Source-guided vulnerability research increasingly leans on coding harnesses such as Claude Code, Codex, and Cursor to drive agent-based reviews of application code. A new MIT-licensed project from the Dutch security firm Hadrian, called OpenHack, packages that approach into a file-based workspace that any of those harnesses can run.

OpenHack is a set of agents and tools that mimics how Hadrian’s research team performs automated vulnerability research. The workflow runs inside a coding harness or a custom runner, with durable state kept in plain files such as cloned source, recon items, scenario prompts, scenario results, finding candidates, triage decisions, findings, and logs. The harness supplies model execution, terminal access, repository access, and human-in-the-loop approval.

“We’ve been working on this for some time, but our discovery of critical vulnerabilities made it concrete. OpenHack’s effectiveness proves that security teams don’t need Mythos to find critical vulnerabilities,” said Rogier Fischer, CEO of Hadrian.

Checkpointed, scenario-first review

The operating model is built around a state machine over files. A command advances the run to the next durable state, an agent answers the prompt for that state, and a recorder command validates the answer before materializing new work. A human operator approves every phase transition, including expert scope before reconnaissance, scenario routing after recon, the scenario backlog after the router answers, and the finding-triage backlog after candidate creation.

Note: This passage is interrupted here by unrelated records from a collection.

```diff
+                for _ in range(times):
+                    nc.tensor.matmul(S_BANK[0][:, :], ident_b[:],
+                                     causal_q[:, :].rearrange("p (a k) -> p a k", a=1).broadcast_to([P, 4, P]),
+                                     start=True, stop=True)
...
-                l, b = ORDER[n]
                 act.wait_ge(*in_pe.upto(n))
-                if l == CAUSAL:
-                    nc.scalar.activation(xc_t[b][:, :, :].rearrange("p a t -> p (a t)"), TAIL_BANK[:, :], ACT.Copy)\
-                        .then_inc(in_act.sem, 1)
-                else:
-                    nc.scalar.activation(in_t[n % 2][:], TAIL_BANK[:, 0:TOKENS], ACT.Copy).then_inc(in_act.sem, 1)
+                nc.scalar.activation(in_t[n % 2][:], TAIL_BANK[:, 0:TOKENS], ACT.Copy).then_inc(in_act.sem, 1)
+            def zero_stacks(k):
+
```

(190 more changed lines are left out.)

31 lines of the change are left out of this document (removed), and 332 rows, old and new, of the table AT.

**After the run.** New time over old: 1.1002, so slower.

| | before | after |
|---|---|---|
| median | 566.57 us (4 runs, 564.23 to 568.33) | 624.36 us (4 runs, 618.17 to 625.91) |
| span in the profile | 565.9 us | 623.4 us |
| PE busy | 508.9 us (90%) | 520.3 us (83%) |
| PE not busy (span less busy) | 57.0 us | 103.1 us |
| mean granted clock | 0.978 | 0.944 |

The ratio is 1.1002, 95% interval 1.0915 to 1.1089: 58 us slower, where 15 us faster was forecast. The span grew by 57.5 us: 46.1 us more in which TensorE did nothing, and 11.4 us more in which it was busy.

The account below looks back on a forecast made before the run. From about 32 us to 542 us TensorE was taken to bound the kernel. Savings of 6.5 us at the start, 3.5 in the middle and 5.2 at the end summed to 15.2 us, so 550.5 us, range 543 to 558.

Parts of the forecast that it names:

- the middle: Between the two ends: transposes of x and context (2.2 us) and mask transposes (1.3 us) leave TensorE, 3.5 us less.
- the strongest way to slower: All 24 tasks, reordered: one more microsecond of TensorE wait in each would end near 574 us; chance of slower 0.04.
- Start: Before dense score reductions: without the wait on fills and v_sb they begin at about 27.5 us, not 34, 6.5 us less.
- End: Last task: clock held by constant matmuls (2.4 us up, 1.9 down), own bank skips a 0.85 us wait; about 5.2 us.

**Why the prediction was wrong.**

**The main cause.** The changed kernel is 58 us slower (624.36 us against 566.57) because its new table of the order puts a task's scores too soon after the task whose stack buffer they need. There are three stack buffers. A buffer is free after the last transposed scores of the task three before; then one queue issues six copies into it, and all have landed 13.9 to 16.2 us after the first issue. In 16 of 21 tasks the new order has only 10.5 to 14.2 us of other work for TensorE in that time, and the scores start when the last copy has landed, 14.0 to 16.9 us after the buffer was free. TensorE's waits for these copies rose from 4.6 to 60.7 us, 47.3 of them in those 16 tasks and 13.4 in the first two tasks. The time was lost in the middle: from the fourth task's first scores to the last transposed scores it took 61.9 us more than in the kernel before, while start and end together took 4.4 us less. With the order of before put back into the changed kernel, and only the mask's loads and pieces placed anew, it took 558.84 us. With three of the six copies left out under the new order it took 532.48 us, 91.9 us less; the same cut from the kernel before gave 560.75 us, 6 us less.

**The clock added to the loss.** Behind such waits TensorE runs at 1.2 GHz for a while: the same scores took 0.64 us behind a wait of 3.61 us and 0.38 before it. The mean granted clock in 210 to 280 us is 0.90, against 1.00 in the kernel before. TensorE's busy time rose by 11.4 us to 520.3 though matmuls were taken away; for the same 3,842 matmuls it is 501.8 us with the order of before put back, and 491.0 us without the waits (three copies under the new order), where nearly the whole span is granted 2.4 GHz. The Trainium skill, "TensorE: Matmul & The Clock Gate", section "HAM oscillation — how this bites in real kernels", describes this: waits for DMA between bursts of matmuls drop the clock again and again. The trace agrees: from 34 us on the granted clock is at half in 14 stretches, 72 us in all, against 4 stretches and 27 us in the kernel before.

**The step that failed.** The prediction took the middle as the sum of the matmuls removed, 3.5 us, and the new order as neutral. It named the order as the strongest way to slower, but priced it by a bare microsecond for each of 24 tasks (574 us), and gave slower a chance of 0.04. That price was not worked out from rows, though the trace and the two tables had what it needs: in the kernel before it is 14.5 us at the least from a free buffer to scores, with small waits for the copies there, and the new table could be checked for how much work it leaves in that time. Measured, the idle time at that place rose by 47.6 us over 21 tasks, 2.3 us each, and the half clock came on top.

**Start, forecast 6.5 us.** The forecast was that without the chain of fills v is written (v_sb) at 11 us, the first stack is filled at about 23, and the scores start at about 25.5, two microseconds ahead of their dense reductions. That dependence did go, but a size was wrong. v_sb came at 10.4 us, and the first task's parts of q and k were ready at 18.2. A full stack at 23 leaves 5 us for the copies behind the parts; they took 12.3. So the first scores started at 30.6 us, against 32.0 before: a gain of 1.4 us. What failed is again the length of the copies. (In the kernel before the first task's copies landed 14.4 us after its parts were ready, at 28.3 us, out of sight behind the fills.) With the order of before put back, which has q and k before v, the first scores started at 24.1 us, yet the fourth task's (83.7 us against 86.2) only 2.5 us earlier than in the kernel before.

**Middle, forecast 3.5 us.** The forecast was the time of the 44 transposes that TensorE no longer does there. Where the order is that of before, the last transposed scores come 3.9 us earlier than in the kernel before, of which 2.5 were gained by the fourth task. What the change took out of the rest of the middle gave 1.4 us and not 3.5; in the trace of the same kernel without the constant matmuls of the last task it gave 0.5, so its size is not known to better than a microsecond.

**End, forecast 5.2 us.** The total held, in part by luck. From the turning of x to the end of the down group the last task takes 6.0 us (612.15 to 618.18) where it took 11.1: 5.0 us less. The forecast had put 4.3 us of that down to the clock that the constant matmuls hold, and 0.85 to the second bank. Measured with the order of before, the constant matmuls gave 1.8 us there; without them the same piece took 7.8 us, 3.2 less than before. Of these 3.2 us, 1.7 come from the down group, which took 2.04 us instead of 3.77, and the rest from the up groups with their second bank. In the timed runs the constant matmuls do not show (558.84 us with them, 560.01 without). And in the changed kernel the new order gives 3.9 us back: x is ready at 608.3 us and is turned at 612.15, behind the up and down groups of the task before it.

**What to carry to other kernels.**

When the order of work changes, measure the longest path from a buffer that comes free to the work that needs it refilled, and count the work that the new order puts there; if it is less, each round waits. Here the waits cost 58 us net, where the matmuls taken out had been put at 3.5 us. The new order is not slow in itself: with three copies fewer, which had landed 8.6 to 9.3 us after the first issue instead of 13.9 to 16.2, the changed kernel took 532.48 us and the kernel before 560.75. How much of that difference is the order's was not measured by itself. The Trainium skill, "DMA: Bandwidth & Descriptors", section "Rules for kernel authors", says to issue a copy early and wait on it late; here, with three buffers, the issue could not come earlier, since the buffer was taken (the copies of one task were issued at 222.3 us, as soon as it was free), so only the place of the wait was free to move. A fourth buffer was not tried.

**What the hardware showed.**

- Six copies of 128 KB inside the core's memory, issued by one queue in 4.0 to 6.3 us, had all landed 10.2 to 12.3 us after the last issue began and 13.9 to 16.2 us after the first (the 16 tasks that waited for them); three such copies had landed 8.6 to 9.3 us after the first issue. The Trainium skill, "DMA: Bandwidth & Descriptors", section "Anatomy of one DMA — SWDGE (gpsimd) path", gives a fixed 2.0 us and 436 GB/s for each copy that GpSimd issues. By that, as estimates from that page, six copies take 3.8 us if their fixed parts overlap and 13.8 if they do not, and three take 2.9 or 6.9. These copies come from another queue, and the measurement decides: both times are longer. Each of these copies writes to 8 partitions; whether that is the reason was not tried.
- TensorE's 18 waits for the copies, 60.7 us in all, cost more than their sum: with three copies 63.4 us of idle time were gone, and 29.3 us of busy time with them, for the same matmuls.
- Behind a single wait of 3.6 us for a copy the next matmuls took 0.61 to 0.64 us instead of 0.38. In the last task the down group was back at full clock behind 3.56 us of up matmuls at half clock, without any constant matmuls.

The durable chain runs from recon item to routing unit, scenario, scenario result, finding candidate, and triage decision. Recon agents discover review surfaces such as routes, sinks, auth boundaries, upload paths, parser entrypoints, manifests, and admin areas. A scenario-router agent turns those surfaces into scoped scenarios. Expert agents then prove or reject each scenario, and an independent triage agent decides which verified candidates become final findings.

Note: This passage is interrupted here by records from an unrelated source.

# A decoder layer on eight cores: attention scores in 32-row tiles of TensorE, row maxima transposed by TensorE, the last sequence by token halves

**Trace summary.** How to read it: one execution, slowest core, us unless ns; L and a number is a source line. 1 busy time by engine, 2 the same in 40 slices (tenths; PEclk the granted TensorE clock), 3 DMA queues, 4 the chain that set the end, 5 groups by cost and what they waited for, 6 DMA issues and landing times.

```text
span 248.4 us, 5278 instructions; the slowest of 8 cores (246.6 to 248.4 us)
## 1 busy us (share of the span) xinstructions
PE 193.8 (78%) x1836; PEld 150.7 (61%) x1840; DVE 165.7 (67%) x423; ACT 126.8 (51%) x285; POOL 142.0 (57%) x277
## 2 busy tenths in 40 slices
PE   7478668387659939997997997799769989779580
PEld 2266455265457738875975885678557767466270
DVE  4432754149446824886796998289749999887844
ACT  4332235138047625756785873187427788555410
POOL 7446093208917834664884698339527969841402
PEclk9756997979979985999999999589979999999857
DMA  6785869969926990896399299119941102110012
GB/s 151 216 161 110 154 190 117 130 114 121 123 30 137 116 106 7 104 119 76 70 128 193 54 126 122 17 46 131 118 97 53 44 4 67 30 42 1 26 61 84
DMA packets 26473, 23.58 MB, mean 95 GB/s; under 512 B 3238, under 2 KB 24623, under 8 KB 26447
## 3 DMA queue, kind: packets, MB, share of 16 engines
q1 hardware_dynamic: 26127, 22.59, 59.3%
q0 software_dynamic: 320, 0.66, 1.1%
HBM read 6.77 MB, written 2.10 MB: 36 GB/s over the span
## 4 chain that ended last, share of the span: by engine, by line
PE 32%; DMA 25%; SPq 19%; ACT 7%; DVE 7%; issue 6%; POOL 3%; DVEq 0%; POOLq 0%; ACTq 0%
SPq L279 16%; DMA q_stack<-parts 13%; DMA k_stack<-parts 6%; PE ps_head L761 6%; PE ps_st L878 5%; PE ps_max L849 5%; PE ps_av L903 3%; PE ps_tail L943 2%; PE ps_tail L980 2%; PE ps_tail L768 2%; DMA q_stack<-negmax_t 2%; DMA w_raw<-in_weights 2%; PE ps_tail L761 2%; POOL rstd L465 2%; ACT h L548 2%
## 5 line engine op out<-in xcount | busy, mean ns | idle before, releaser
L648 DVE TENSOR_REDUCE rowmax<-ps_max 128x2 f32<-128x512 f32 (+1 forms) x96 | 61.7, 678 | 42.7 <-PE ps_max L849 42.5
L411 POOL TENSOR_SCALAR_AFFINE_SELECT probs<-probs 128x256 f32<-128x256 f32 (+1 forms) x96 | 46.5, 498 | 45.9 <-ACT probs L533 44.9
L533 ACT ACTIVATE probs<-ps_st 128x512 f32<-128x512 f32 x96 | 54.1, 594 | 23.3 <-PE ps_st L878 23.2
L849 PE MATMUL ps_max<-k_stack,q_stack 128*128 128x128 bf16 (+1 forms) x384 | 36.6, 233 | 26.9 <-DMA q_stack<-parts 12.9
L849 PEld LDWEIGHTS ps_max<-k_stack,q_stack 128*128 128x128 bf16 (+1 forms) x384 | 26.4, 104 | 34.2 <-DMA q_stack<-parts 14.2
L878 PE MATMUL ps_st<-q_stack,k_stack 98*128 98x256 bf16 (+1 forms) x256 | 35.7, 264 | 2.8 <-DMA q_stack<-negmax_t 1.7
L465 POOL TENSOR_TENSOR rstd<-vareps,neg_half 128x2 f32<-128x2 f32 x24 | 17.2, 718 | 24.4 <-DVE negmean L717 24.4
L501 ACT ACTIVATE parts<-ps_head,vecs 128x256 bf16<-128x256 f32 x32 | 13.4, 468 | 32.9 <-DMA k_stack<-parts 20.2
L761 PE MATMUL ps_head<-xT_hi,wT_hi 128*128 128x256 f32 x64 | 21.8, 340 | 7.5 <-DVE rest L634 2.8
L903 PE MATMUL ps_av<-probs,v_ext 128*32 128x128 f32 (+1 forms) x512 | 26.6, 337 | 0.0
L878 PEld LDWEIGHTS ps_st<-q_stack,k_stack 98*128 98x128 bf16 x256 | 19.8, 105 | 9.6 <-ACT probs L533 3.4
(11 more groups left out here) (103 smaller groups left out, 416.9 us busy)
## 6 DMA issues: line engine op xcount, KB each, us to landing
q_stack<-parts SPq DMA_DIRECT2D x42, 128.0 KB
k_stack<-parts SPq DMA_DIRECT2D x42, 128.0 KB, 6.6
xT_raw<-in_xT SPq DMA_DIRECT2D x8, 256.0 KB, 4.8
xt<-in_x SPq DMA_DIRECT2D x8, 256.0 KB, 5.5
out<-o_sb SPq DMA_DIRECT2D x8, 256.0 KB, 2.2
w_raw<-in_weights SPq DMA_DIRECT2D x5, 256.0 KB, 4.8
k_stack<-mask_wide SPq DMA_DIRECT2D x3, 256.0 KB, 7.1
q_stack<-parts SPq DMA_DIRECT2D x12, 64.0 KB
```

Twelve expert families aligned to OWASP and MITRE

The current registry defines 12 expert families as Markdown manifests, each declaring its id, category, ownership, standards, and routing signals. The set covers OWASP Top 10:2025 categories including Broken Access Control, Security Misconfiguration, Software Supply Chain Failures, Cryptographic Failures, Injection, Insecure Design, Authentication Failures, and Software or Data Integrity Failures. Additional families cover CWE-119 memory buffer errors, CWE-200 sensitive information exposure, CWE-22 and CWE-434 path traversal and unrestricted upload, and API4:2023 unrestricted resource consumption. SSRF is folded into Broken Access Control, matching the OWASP 2025 mapping of CWE-918 to A01:2025.

Optional enrichment with bundled Semgrep rules is available during the recon phase. Semgrep hits are treated as hints, with verified vulnerabilities required to come through the recorded scenario and triage chain.

OpenHack is available for free on GitHub.